* **Task to complete**
Pick every line out of the entries below that has the string "products", and copy it.

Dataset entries
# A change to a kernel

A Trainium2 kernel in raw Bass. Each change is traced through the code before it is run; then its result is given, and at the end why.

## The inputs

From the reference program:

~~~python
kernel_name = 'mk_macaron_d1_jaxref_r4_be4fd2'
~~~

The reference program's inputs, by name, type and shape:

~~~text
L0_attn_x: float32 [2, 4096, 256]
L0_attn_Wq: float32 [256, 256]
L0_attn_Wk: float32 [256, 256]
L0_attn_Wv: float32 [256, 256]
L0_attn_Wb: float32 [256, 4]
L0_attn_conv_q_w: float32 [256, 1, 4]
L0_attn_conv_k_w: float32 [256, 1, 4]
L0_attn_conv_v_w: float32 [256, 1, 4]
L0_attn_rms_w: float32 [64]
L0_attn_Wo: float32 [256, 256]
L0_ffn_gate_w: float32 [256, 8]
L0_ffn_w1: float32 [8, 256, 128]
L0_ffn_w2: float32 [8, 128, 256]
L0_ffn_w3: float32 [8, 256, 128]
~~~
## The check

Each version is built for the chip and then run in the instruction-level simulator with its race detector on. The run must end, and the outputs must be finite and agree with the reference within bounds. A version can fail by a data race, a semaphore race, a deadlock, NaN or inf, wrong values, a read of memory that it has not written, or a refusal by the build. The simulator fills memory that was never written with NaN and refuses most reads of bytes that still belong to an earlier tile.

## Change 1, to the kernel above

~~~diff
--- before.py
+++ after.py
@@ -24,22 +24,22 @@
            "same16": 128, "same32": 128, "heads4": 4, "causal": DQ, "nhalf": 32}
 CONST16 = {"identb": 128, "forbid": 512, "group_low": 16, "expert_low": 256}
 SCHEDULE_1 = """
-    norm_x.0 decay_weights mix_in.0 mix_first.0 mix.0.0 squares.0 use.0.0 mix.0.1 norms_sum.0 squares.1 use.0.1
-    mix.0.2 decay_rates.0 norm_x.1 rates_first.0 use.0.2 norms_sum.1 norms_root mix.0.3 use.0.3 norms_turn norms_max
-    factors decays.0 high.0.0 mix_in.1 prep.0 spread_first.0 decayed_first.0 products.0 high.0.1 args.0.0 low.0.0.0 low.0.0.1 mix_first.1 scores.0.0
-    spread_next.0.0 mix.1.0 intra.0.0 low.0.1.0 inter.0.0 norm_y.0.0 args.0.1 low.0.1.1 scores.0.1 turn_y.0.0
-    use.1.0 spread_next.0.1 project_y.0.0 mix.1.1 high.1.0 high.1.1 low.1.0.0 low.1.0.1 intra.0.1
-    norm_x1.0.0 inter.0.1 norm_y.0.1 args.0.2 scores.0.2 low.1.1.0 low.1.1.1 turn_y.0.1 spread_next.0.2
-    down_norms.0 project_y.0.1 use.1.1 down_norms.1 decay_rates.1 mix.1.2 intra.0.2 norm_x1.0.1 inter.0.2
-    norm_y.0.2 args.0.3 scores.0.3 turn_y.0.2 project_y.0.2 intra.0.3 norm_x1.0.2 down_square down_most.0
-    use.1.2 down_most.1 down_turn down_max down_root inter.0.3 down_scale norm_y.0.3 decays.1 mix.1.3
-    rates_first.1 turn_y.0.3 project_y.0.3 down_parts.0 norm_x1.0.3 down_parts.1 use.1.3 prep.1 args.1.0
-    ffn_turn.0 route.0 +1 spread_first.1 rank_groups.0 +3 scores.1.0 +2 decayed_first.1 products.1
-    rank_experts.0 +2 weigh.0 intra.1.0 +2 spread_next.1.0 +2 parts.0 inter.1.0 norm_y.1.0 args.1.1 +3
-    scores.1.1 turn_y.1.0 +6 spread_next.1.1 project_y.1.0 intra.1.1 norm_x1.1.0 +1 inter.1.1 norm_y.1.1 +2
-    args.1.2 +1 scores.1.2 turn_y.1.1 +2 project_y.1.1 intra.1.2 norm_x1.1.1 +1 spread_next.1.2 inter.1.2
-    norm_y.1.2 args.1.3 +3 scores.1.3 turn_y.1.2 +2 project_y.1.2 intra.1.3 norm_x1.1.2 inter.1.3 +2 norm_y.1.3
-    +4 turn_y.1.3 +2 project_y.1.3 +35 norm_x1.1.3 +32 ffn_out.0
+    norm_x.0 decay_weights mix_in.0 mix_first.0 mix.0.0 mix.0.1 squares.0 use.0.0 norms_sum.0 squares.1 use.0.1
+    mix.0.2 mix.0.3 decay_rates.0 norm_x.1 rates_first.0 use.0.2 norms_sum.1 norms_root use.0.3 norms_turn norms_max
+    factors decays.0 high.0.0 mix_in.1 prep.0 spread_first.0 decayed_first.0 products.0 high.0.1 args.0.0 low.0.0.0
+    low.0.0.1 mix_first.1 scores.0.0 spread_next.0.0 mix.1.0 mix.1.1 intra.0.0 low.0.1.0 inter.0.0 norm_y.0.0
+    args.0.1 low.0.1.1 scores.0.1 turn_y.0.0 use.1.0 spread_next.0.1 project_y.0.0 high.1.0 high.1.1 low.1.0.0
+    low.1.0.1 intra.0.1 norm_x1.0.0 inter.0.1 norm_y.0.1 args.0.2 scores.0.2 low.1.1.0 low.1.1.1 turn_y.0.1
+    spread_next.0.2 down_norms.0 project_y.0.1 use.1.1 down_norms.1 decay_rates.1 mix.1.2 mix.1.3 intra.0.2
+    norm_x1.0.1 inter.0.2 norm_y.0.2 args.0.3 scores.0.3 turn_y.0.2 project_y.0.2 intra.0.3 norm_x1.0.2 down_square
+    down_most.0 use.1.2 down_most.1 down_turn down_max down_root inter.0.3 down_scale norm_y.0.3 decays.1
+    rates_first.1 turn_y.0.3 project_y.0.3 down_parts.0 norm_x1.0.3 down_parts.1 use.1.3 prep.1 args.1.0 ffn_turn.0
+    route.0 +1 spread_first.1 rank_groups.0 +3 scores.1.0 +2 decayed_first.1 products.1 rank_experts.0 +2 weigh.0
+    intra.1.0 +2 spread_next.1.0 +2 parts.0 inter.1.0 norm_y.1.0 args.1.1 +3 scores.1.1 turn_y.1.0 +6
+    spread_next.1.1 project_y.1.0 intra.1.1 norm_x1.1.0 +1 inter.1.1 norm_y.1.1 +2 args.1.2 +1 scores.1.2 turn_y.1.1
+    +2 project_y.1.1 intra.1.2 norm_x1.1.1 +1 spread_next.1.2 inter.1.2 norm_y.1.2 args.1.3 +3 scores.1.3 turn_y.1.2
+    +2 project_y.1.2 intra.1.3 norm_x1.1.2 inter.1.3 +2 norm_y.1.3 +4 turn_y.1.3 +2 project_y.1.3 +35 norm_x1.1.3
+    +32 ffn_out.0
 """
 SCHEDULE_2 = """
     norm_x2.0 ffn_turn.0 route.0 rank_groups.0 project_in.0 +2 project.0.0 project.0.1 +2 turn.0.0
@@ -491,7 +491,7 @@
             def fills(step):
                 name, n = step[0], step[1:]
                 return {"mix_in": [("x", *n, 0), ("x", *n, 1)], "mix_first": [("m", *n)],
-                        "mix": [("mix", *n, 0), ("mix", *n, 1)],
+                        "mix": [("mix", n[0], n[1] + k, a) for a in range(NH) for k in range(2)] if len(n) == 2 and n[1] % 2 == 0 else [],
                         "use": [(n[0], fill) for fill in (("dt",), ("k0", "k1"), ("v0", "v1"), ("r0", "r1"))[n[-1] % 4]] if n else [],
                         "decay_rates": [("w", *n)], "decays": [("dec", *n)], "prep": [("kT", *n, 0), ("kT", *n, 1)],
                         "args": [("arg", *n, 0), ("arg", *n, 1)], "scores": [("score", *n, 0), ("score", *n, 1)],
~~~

* **Task answer**
-    factors decays.0 high.0.0 mix_in.1 prep.0 spread_first.0 decayed_first.0 products.0 high.0.1 args.0.0 low.0.0.0 low.0.0.1 mix_first.1 scores.0.0
-    ffn_turn.0 route.0 +1 spread_first.1 rank_groups.0 +3 scores.1.0 +2 decayed_first.1 products.1
+    factors decays.0 high.0.0 mix_in.1 prep.0 spread_first.0 decayed_first.0 products.0 high.0.1 args.0.0 low.0.0.0
+    route.0 +1 spread_first.1 rank_groups.0 +3 scores.1.0 +2 decayed_first.1 products.1 rank_experts.0 +2 weigh.0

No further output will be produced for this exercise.